Lors de la première vague de la pandémie, chacun sentait bien que l'origine profonde de nos maux n'était pas ce minuscule virus de 10 nanomètres de diamètre mais bien plutôt l'inconscience écologique des hommes.
De nombreuses espèces vivantes disparaissent mais cette perte de biodiversité, paradoxalement, favorise le développement des microbes qui pullulent plus que jamais1.
Le saccage de la planète pour satisfaire notre appétit de consommation est alors apparu clairement comme suicidaire. Dans une économie mondialisée, nous avons aussi pris conscience des effets pervers de la recherche du gain à court terme.
Nous avons découvert notre dépendance vis à vis de l'étranger pour des biens indispensables à notre survie : masques, médicaments et nombre de produits de base. Nous avons enfin réalisé que ceux qui assuraient les services essentiels à la marche du pays étaient les plus mal payés.
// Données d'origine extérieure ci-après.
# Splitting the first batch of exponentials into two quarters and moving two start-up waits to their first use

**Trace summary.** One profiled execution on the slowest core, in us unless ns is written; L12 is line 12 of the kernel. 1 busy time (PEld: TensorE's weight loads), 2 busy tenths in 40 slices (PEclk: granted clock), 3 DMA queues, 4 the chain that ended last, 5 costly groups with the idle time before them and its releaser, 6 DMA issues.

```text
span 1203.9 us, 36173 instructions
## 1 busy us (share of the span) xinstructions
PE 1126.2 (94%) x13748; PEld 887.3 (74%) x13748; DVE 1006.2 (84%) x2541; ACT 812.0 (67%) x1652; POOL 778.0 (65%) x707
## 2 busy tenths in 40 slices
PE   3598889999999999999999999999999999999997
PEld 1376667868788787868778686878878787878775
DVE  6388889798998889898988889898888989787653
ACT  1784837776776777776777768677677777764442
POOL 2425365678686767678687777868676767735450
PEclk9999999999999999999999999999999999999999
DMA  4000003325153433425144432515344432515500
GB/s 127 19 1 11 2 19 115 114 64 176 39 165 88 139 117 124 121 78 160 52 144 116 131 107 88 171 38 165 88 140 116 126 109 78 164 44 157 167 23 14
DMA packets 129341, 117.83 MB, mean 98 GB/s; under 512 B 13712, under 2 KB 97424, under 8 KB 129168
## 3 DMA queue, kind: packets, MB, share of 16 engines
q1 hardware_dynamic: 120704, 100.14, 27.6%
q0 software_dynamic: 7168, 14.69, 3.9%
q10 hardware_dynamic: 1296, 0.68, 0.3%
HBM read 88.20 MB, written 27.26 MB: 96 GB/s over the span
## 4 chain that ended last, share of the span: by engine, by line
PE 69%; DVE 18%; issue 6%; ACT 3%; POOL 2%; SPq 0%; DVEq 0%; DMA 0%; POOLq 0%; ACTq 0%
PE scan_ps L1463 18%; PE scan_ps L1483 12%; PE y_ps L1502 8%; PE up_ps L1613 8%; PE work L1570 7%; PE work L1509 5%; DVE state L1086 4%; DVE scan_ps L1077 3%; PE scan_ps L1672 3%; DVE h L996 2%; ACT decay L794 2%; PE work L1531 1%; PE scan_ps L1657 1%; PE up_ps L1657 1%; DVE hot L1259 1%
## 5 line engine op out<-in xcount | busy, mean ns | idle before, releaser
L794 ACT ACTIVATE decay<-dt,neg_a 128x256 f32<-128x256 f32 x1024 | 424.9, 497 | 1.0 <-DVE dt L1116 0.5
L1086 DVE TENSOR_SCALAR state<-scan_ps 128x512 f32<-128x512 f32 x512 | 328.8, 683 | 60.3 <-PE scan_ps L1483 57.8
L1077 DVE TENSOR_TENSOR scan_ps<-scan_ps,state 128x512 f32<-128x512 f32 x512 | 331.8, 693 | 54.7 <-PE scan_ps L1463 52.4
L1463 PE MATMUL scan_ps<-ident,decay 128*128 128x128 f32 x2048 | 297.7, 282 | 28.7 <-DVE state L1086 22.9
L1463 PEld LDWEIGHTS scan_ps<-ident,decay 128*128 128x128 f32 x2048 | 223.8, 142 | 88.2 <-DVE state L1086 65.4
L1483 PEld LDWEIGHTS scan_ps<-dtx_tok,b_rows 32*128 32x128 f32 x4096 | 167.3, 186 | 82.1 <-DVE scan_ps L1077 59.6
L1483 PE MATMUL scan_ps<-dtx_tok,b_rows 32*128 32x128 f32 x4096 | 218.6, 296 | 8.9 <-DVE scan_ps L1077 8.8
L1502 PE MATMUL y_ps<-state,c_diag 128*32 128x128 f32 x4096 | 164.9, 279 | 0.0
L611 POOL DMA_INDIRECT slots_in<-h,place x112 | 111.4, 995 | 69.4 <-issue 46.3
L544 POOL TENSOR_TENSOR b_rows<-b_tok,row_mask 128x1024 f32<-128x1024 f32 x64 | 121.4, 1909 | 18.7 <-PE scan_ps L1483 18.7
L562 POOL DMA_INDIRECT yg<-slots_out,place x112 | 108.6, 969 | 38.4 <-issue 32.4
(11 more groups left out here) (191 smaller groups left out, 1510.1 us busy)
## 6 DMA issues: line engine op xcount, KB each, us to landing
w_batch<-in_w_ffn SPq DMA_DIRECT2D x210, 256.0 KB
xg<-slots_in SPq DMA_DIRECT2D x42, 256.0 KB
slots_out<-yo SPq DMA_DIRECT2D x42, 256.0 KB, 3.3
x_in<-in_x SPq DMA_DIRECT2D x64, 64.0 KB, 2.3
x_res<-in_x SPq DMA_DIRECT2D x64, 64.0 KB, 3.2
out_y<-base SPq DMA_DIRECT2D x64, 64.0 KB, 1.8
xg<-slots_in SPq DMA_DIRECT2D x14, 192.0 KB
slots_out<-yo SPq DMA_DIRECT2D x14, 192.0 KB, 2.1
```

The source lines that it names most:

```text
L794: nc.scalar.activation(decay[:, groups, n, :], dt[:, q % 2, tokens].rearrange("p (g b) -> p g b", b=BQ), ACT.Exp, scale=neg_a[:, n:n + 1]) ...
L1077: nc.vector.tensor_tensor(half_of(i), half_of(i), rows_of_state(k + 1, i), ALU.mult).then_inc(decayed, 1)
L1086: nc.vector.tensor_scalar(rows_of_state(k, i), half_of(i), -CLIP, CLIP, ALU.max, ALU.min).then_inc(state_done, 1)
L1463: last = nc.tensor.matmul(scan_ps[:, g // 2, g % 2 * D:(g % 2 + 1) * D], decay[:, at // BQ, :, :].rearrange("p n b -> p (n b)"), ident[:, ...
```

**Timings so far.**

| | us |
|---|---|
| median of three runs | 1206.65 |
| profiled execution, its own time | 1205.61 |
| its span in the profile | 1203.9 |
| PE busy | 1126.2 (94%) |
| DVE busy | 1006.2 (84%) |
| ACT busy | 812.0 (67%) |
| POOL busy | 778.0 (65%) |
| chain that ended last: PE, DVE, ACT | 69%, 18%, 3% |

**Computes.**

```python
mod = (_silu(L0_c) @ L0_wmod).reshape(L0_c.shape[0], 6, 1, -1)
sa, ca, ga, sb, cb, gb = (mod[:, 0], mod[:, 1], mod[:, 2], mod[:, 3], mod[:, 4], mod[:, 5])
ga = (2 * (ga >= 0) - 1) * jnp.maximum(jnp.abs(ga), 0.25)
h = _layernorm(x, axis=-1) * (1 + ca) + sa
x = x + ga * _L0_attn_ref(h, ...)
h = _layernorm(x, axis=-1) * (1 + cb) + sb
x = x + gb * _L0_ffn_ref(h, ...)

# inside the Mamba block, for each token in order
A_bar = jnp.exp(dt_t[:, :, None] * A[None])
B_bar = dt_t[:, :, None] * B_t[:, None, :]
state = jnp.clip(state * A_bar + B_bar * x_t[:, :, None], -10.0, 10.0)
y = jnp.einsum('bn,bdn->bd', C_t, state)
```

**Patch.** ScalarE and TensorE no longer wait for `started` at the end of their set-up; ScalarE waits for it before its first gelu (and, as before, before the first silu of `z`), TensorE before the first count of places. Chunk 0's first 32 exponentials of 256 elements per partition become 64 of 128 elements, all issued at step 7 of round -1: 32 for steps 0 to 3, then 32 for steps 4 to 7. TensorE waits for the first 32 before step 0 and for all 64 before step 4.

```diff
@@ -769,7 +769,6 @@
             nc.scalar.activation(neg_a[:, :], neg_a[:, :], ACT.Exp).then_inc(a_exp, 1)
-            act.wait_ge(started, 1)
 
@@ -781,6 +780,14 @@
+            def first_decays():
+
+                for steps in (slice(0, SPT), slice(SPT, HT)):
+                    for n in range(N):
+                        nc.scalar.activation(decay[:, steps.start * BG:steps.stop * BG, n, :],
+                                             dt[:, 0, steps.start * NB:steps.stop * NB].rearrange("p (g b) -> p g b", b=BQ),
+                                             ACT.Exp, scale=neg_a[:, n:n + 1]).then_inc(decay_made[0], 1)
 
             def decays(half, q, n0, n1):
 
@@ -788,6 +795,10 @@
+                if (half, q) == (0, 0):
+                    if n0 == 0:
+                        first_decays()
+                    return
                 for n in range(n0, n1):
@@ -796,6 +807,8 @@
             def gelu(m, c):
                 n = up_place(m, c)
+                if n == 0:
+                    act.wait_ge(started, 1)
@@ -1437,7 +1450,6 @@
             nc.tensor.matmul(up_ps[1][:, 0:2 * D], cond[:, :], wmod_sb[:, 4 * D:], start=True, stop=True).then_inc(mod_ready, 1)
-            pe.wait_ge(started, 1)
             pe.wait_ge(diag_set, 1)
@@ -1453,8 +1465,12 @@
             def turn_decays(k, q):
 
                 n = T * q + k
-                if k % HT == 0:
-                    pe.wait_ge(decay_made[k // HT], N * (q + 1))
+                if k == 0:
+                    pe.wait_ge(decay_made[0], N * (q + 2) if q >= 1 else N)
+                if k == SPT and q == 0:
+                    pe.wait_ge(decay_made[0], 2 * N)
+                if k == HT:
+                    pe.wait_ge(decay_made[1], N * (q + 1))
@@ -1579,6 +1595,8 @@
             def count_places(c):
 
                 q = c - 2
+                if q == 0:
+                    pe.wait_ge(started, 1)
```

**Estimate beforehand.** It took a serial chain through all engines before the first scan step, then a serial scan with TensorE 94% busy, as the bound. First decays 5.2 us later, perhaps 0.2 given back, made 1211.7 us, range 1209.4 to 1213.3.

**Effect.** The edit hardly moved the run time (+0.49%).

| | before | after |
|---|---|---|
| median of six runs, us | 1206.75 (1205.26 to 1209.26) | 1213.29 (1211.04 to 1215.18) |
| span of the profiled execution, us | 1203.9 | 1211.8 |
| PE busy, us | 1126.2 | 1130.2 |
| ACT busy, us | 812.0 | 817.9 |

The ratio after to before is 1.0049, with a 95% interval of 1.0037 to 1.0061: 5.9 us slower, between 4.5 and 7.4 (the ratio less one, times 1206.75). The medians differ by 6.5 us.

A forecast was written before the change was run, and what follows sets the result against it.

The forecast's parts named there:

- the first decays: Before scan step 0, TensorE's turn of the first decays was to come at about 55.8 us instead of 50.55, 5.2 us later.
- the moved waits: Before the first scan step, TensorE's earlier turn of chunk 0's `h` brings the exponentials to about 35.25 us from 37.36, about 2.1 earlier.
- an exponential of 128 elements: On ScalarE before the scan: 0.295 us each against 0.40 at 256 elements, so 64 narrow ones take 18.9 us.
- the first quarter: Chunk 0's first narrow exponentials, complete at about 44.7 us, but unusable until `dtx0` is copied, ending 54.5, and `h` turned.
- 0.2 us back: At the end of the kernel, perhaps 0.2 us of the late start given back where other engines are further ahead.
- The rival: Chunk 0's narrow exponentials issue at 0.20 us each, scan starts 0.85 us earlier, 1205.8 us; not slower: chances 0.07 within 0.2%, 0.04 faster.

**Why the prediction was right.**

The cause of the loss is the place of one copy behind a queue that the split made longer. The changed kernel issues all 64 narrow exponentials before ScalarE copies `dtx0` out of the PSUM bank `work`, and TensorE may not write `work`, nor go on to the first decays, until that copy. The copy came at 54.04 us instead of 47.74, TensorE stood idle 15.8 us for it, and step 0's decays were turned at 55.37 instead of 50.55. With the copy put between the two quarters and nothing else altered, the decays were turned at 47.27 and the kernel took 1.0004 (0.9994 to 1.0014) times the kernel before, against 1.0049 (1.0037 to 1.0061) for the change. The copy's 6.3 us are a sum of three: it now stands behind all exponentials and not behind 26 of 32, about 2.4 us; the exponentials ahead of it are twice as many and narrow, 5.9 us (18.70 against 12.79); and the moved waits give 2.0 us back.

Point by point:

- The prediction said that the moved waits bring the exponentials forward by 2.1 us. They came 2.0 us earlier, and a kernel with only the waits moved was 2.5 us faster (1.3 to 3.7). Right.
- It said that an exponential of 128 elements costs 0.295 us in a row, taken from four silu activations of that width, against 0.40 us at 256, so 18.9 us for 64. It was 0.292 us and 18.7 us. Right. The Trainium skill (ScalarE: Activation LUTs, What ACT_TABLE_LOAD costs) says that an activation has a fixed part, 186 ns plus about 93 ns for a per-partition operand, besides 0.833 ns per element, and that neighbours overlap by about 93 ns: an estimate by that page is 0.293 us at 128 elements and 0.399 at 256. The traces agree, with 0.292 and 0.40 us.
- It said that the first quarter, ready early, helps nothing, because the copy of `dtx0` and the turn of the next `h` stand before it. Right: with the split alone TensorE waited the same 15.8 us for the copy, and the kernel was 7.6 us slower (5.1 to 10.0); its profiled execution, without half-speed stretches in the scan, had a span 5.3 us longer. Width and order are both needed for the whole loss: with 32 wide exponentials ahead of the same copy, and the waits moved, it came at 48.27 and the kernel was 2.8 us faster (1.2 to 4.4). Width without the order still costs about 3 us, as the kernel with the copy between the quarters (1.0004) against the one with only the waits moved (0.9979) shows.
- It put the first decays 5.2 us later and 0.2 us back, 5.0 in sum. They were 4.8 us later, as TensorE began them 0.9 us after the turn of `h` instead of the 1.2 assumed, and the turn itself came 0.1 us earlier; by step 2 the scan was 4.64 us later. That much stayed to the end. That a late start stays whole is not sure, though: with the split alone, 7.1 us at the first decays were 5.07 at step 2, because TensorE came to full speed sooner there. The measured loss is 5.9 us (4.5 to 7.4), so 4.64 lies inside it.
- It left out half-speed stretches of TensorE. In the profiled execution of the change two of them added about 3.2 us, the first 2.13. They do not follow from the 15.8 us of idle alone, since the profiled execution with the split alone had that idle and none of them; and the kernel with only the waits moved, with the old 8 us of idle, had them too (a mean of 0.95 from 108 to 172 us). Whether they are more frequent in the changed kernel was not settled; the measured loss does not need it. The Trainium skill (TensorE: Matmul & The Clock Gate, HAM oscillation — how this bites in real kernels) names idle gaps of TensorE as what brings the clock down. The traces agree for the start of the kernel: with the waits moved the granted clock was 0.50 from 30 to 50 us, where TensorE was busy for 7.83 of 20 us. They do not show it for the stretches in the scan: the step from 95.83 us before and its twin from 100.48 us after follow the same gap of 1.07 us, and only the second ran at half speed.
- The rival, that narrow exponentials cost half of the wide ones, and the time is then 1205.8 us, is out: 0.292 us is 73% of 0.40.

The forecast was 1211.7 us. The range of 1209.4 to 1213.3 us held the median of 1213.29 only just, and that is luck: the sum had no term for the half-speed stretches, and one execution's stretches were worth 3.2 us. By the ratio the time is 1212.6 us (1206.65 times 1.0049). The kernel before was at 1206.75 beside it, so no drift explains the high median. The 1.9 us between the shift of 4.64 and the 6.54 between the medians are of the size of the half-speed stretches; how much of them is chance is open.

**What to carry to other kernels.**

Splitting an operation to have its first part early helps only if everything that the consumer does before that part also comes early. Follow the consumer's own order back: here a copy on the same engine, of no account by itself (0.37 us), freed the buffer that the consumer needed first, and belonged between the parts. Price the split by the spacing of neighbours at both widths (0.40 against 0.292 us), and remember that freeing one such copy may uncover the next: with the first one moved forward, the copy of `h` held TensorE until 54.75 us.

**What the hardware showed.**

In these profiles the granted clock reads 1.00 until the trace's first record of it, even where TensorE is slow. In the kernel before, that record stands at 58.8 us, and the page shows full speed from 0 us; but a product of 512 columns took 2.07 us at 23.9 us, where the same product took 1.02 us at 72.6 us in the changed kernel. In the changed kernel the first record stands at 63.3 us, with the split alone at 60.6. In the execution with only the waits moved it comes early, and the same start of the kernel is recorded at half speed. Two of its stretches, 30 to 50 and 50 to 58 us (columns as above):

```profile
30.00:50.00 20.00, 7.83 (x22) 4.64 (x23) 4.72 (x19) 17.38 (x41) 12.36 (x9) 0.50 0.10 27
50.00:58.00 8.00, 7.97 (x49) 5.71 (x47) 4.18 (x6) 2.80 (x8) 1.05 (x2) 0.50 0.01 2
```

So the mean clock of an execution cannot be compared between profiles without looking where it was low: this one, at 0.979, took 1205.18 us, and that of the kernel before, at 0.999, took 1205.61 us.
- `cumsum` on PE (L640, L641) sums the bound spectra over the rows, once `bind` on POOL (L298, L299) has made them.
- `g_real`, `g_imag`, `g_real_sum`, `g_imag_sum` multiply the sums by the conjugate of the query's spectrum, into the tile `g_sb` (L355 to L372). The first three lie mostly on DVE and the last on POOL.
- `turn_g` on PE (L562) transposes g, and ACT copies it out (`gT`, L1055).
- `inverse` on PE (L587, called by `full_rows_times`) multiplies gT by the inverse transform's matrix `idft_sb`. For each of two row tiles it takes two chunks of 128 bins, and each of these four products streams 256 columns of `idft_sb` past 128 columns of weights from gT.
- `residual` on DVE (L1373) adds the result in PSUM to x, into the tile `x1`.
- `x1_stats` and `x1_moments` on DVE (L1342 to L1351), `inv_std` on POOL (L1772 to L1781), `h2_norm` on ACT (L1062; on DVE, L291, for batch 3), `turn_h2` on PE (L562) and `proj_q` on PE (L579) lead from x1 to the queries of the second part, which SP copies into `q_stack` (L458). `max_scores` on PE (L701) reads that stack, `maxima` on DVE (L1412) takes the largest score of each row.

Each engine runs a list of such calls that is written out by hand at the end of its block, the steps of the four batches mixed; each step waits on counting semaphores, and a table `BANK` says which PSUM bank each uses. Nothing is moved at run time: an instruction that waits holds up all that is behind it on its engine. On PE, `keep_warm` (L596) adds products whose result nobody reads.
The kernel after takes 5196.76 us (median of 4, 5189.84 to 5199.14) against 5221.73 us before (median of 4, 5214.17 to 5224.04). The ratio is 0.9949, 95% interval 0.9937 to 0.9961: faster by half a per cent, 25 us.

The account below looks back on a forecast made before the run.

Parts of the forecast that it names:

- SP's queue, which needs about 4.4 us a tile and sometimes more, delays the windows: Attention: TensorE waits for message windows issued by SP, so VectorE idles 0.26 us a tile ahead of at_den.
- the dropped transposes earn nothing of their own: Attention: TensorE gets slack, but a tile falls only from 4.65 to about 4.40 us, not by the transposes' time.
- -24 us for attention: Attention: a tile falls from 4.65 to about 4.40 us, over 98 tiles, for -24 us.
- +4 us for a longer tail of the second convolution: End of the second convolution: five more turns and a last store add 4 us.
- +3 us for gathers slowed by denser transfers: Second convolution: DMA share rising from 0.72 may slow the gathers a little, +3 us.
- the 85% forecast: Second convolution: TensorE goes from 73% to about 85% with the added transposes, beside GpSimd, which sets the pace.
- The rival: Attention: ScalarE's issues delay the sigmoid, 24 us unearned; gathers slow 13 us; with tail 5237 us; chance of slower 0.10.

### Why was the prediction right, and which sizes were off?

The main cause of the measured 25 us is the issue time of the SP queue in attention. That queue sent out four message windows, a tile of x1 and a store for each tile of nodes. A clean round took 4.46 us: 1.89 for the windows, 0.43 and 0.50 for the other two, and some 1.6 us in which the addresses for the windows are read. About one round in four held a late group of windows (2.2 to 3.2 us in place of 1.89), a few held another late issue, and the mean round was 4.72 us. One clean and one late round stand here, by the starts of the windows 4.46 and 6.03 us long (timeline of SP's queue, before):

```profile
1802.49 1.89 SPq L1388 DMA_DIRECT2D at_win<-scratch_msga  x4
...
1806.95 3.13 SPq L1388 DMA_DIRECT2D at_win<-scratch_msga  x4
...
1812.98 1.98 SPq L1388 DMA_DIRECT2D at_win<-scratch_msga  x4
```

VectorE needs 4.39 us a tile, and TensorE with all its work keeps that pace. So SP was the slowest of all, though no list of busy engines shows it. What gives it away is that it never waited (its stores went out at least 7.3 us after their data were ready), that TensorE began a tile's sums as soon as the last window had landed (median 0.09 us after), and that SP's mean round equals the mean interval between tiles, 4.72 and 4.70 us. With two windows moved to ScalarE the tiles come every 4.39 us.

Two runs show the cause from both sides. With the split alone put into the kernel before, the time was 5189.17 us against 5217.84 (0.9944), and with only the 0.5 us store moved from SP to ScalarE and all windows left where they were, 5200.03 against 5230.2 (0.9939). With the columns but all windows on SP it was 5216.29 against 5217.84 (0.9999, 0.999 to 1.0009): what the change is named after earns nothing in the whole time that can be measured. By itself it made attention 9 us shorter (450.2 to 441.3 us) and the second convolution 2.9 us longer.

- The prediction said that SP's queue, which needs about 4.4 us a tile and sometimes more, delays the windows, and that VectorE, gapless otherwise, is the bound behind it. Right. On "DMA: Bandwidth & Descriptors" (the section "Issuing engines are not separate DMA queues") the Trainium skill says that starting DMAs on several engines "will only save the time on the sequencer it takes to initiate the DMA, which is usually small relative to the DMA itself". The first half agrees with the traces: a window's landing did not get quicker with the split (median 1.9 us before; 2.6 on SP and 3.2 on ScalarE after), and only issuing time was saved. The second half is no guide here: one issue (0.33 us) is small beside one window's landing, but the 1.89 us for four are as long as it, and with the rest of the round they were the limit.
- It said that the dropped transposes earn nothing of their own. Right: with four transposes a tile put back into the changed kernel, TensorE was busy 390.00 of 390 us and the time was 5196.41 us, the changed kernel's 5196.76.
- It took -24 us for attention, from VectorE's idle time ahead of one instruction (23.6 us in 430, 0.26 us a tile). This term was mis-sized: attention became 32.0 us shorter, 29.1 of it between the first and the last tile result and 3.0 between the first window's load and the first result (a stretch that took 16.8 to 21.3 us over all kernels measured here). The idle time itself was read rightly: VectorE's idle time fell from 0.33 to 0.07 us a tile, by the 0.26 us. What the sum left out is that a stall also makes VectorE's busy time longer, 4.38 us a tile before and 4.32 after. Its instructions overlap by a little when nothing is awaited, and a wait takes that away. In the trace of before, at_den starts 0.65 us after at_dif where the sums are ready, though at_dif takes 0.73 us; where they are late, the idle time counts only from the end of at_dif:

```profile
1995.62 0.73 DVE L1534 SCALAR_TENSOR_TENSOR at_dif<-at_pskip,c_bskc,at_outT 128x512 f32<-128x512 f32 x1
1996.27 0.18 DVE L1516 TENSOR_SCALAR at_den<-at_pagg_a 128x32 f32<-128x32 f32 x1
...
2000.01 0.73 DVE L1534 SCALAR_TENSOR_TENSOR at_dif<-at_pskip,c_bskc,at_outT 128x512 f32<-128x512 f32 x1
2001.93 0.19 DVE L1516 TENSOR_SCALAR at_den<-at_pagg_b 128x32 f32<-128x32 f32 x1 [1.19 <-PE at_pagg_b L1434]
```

L'unanimité s'est faite au plan national. Elus et dirigeants de tous bords ont assuré qu'ils allaient œuvre aux profondes réformes nécessaires et changer de cap. Les citoyens eux-mêmes semblaient prêts à modifier leurs comportements. Nous avons cru à la possibilité d'un "monde d'après", plus solidaire, plus responsable, plus désirable.
Hélas, au sortir de la deuxième vague, malgré plus de 50.000 décès, les signaux se multiplient qui annoncent le retour en force du "monde d'avant".
Les retraites, les 35 heures, l'ISF et les thèmes précédant la crise sanitaire redeviennent d'actualité. Pour 2021, le gouvernement table sur un déficit de 7% du PIB. Pour combler le trou, la créativité des technocrates est donc de nouveau sollicitée pour imaginer de nouvelles taxes, des impôts qui ne disent pas leurs noms. Dans le même temps l'Allemagne réduit ses dépenses et mise sur un retour à l'équilibre budgétaire dès 2022.
La « République des camarades » déjà dénoncée par Clémenceau, reste éternelle. Les anciens ministres de Hollande, ceux de Sarkozy et les opposants professionnels qui occupent la scène depuis des décennies reviennent sur les plateaux de télé.
Même le plastique et le jetable ont retrouvé une nouvelle jeunesse avec les masques, les blouses, les écrans de protection en plexiglas, etc. La loi du début de l'année interdisant les pailles et les couverts à usage unique semble bien loin.
Avec l'annonce du premier vaccin contre le Covid-19, les cours des bourses se sont envolés à Paris comme à New-York. Les groupes pharmaceutiques ont flambé en premier mais tous les autres ont suivi. Air-France KLM en hausse de 30% annonce ainsi le retour des affaires et des touristes du monde d'avant. A peine déconfinés, ils s'apprêtent à partir à l'autre bout de la planète, dans un hôtel cinq étoiles avec piscine, à quelques centaines de mètres d'un bidonville où 10 000 personnes manquent d'eau potable. D'autres plus modestes iront dans quelques mois s'entasser sur les plages de notre beau Languedoc. Ils contempleront les flots bleus d'une Méditerranée qui agonise sous les déchets mais trouve encore le moyen de servir de sépulture aux migrants venus d'Afrique.
En attendant ces vacances de rêve, l'économie est devenue la nouvelle urgence de ce mois de décembre. Le déconfinement s'accélère. Noël se prépare. Le foie gras et le champagne seront bientôt en rupture de stock. Le réveillon sans couvre-feu de la saint Sylvestre relancera la troisième vague. A temps pour permettre aux laboratoires pharmaceutiques de mieux écouler les millions de doses de vaccin et d'assurer le retour de leur investissement.
L’espoir que tout change s'éloigne.
Je fais malgré tout partie de cette poignée d'optimistes qui croit que l’humain redeviendra un jour la priorité de notre monde. En attendant, mieux vaut aller à contre-courant qu'à contrecœur.
Jacques Carles
1 J.Carles et Michel Granger. L'Apogée, l'Avenir en Perspective.